Direito

20/02/2019 | domtotal.com

A Vale é pública ou privada?

A União ainda possui ações de classe especial, denominadas golden share, que permitem intervir em algumas decisões da empresa.

A União tem a possibilidade de opinar em questões estratégicas, afetas à soberania nacional.
A União tem a possibilidade de opinar em questões estratégicas, afetas à soberania nacional. (Ricardo Teles/Vale)

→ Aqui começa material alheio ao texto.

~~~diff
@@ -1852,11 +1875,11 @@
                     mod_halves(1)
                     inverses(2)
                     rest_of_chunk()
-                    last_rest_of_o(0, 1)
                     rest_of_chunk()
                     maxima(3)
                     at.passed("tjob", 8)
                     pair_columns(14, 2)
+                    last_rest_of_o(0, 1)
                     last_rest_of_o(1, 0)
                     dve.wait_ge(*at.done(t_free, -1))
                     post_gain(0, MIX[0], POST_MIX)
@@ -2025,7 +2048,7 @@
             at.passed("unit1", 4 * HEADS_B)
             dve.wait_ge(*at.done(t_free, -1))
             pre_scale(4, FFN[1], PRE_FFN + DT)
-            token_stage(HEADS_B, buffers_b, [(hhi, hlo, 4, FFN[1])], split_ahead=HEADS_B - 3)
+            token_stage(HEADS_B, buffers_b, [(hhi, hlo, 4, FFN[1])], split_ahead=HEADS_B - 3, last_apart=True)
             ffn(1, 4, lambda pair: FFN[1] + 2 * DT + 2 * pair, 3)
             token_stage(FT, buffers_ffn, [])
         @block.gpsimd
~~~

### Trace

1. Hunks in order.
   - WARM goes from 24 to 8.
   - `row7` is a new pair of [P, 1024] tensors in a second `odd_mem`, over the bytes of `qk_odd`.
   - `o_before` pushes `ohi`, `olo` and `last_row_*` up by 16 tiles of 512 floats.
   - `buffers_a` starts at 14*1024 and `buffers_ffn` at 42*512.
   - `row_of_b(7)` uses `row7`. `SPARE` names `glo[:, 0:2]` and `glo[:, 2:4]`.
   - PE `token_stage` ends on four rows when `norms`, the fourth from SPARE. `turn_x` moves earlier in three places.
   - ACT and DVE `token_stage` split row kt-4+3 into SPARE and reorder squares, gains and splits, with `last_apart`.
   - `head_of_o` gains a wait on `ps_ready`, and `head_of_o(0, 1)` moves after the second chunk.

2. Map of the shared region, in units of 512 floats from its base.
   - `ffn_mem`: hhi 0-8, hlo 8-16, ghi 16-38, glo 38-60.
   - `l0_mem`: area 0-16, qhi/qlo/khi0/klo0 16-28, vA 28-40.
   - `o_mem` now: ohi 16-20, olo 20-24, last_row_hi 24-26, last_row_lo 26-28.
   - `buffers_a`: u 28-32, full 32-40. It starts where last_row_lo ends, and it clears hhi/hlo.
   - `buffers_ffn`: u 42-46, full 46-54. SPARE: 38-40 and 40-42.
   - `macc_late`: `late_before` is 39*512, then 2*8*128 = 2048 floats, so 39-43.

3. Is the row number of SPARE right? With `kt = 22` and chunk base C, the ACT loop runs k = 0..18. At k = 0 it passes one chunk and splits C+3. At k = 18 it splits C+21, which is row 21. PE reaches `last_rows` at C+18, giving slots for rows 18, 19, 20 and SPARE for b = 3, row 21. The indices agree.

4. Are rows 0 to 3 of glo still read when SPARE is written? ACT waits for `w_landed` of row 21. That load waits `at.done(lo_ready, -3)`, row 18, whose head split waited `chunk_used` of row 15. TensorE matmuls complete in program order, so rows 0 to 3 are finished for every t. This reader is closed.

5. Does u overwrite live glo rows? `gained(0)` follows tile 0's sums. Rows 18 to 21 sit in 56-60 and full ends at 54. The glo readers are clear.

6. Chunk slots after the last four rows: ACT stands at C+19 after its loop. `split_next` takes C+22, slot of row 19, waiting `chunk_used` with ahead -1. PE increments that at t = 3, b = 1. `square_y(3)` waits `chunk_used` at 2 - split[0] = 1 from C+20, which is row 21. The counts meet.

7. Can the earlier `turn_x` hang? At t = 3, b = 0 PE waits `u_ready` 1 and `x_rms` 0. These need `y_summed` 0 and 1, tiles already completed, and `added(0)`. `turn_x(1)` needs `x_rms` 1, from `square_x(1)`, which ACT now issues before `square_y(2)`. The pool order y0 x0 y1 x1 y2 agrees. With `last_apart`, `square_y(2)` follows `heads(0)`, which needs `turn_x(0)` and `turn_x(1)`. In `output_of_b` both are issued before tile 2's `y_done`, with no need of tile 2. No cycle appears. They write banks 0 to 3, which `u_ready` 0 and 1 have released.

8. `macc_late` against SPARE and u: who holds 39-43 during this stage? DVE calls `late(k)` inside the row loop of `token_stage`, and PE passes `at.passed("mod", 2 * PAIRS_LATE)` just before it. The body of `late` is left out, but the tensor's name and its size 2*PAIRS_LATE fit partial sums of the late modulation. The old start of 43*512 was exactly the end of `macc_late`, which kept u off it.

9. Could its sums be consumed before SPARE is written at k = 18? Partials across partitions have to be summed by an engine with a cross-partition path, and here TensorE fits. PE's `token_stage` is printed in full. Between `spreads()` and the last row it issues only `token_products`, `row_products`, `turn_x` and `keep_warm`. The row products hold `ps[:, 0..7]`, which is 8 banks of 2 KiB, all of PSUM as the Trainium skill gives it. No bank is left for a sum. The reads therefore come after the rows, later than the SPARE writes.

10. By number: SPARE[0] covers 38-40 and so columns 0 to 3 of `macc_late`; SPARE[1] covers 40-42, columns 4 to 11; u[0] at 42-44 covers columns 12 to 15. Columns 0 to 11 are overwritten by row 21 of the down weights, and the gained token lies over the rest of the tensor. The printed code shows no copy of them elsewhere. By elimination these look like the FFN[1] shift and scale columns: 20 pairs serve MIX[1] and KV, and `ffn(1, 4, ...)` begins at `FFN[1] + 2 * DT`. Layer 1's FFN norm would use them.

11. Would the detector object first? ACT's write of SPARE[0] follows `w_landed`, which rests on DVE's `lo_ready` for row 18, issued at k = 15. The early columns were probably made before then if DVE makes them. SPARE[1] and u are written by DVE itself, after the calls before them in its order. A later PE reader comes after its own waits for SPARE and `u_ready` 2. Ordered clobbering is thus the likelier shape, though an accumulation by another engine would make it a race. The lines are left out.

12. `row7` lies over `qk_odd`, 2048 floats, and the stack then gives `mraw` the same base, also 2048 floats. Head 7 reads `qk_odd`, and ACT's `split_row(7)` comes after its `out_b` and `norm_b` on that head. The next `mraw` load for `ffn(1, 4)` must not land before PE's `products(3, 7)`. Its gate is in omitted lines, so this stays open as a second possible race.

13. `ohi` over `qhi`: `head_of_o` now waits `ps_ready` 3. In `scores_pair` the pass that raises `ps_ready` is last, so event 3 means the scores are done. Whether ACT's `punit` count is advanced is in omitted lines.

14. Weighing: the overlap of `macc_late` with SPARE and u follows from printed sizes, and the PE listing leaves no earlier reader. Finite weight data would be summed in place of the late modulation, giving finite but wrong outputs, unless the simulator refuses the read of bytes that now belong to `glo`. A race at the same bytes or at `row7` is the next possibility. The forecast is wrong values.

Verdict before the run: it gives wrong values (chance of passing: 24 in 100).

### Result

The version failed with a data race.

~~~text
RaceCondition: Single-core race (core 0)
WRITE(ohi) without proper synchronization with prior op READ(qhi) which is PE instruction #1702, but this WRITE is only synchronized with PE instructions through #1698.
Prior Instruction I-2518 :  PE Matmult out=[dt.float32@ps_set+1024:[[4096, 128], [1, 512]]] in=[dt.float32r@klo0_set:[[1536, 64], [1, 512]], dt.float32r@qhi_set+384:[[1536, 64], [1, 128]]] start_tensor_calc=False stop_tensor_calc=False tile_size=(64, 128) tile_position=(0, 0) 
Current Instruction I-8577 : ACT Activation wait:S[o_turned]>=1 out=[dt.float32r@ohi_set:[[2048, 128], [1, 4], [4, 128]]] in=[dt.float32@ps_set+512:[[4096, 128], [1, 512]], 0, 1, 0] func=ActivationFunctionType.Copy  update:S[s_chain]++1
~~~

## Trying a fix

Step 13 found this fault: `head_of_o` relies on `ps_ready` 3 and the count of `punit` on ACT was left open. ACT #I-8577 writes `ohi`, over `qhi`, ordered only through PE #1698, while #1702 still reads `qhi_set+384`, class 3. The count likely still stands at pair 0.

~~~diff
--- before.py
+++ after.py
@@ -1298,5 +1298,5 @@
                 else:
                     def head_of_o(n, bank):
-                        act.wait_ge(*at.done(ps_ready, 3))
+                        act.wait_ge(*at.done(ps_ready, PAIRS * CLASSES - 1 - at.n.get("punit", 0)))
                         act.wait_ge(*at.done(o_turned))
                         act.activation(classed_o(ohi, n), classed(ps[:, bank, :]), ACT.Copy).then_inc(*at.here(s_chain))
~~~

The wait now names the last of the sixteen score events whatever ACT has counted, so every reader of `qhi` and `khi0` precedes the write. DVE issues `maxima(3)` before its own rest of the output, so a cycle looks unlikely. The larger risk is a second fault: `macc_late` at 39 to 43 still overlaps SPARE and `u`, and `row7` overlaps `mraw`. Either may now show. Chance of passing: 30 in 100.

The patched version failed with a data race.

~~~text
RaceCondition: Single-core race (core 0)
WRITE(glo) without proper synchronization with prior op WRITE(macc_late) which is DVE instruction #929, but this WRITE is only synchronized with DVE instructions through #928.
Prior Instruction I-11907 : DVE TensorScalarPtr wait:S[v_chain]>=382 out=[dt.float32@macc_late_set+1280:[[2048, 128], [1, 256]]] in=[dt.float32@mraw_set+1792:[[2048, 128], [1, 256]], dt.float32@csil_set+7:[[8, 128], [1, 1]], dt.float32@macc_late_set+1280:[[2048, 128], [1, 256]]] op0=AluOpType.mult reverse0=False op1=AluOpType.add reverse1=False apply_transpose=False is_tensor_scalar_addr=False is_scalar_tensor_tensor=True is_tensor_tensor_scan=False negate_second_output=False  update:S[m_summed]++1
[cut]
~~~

Por Luis André de Araújo Vasconcelos*

Ao participar de audiência pública no município de Contagem, na Região Metropolitana de Belo Horizonte, me deparei com um debate no qual dois grupos com ideologias totalmente distintas utilizaram a Vale para marcar as suas posições. A pauta da audiência era a realização de um processo de licitação para a contratação de parceria público privada visando à construção e à operação de escolas de tempo integral no município, o que gerou um amplo debate sobre a participação privada em serviços de caráter social. De um lado, os representantes do Sindicato dos Trabalhadores da Educação de Contagem trouxeram à discussão o desastre de Brumadinho como argumento para demonstrar a ineficiência da iniciativa privada, inclusive no desenvolvimento de atividades econômicas. De outro, o Movimento Brasil Livre, defendendo a ampliação da privatização, inclusive de políticas sociais, contra-argumentou que a ineficiência da Vale decorre justamente do fato da empresa ser pública em razão da ampla participação da União na sua gestão.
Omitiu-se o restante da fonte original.